What It’s Like To Be Part Of A Broken Family


Being part of a broken family is something that many people live with, though a lot of
the time, they don’t show it.

That one kid from class, a work-mate or even that cashier from your local Woolies could
come from a broken family and you’d never even realise.

You learn from a young age that people are often insensitive, as most people don’t care
about what’s going on at your home and often don’t acknowledge it if they don’t see it.
While you’re not seeking any pity, a little consideration goes a long way. However, you
go on to learn that if it doesn’t leave a physical mark, people often don’t care.

When you come from a broken family, it feels like you’re isolated and cut-off from the
rest of the world. Being so distant to a parent or a sibling often pressures you into
feeling like you need to deal with it by yourself. Why? Because it’s embarrassing.

It’s embarrassing because it feels like you’re the only one with a family who can’t seem
to get along. It’s embarrassing because while everyone gets picked up by their parents,
you’re left to hitch a ride or public transport.

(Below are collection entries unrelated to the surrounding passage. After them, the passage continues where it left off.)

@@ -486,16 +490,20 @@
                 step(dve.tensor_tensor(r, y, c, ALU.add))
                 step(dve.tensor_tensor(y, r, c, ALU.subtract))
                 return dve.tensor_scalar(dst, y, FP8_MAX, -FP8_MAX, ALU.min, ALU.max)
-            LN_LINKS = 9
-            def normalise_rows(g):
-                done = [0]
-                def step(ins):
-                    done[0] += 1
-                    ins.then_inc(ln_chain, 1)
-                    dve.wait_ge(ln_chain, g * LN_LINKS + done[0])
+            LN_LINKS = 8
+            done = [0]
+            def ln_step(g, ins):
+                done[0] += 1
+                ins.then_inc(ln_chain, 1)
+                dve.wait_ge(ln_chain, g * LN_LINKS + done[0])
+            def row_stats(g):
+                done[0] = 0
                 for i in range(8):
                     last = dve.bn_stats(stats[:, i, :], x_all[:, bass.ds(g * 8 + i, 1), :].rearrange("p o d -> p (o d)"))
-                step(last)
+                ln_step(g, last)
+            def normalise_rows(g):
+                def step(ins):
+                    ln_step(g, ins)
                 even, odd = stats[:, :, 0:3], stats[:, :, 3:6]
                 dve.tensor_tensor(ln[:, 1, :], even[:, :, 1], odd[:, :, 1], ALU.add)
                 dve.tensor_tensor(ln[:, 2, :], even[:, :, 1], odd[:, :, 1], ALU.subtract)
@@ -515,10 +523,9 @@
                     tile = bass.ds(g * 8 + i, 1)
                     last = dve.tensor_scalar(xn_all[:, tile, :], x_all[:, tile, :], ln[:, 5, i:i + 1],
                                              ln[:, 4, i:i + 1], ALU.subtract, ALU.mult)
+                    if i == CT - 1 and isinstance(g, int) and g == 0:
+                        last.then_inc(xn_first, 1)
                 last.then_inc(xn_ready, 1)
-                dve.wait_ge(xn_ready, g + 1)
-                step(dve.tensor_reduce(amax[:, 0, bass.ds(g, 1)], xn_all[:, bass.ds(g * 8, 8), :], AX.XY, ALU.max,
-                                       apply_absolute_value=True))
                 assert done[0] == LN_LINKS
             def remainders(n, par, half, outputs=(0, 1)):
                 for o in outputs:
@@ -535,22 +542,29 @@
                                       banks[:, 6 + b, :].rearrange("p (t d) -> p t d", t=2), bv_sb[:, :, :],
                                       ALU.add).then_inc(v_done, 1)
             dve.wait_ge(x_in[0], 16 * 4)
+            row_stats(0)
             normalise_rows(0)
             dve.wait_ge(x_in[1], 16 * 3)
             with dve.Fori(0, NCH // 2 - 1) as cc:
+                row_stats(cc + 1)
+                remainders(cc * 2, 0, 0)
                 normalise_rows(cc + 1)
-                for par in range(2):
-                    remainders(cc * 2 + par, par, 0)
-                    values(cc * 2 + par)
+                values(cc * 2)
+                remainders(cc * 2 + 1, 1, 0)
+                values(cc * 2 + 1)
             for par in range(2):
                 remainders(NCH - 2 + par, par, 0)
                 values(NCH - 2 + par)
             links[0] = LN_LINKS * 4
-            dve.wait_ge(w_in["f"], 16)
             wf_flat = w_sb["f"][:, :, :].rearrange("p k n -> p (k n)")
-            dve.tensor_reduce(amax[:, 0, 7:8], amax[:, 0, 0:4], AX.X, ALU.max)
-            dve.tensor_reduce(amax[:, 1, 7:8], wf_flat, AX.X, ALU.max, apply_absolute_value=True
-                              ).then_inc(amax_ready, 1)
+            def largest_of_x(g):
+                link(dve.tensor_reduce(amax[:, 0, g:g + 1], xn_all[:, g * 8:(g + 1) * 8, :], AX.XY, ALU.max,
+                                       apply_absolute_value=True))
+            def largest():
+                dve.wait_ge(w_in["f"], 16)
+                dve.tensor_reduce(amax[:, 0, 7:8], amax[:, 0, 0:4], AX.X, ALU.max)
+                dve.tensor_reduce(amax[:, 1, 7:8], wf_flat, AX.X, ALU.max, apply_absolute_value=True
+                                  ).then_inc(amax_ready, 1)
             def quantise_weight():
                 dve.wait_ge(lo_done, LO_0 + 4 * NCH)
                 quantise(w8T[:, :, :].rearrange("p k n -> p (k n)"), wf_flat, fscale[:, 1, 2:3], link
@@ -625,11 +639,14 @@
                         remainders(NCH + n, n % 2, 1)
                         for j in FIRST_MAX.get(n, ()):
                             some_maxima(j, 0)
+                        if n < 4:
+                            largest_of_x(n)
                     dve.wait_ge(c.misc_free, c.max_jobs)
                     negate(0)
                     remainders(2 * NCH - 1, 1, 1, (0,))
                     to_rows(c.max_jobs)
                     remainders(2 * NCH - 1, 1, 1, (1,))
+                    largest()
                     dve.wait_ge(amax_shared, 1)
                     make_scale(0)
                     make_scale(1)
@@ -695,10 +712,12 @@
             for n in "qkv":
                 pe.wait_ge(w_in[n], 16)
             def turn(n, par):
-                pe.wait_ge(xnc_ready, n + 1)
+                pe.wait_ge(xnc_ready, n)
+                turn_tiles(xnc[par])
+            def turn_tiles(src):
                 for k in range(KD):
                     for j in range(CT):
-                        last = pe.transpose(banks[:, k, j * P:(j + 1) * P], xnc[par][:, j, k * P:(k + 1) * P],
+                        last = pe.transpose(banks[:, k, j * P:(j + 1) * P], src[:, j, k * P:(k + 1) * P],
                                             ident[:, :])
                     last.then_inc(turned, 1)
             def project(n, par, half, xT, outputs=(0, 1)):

It hurts. It hurts because it’s sometimes difficult to understand why your family is like
this. Why do you have to suffer while everyone else is so seemingly happy with their
families. Why do you hurt so badly when other families get along so well? Why is it not
your fault?

It’s difficult to accept that it’s not your fault. A spiralling mind with endless thoughts and
loneliness with no escape often leads to self-blame and guilt; the feeling that your birth
was a burden and the cause of this whole mess. But you learn to accept that it’s not
your fault, ever so gradually; that you shouldn’t take responsibility for other people’s
actions.

Most holidays pretty much suck. This is when an abundance of friends’ family pictures
flow through your feeds, capturing everything your family isn’t. Christmas is especially
bad. You hear of your friends’ families travelling overseas just to be with their extended
relatives. It’s astounding and you just long to be part of a family willing to go to such
lengths to be with each other.

You dread parent teacher nights. It gives you anxiety because you don’t want your
teachers to call home; you don’t want your teachers to know of your situation.
You hate every other event that requires a parent present, and it makes you crazy
jealous when you see other parents who care enough to make such an effort with their
children.

That being said, while it does suck to come from a broken family, you learn many things.
You learn to endure hardships and persist in the face of adversity. You learn to face and
deal with embarrassment. You gain a unique sense of compassion and empathy. You
know to never mistreat someone as you never know what they have to face at home.

With these experiences, you form strong bonds between your friends and while you fear
one day creating a broken family of your own, you know you’ll do whatever it takes to
uphold a happy and supporting household.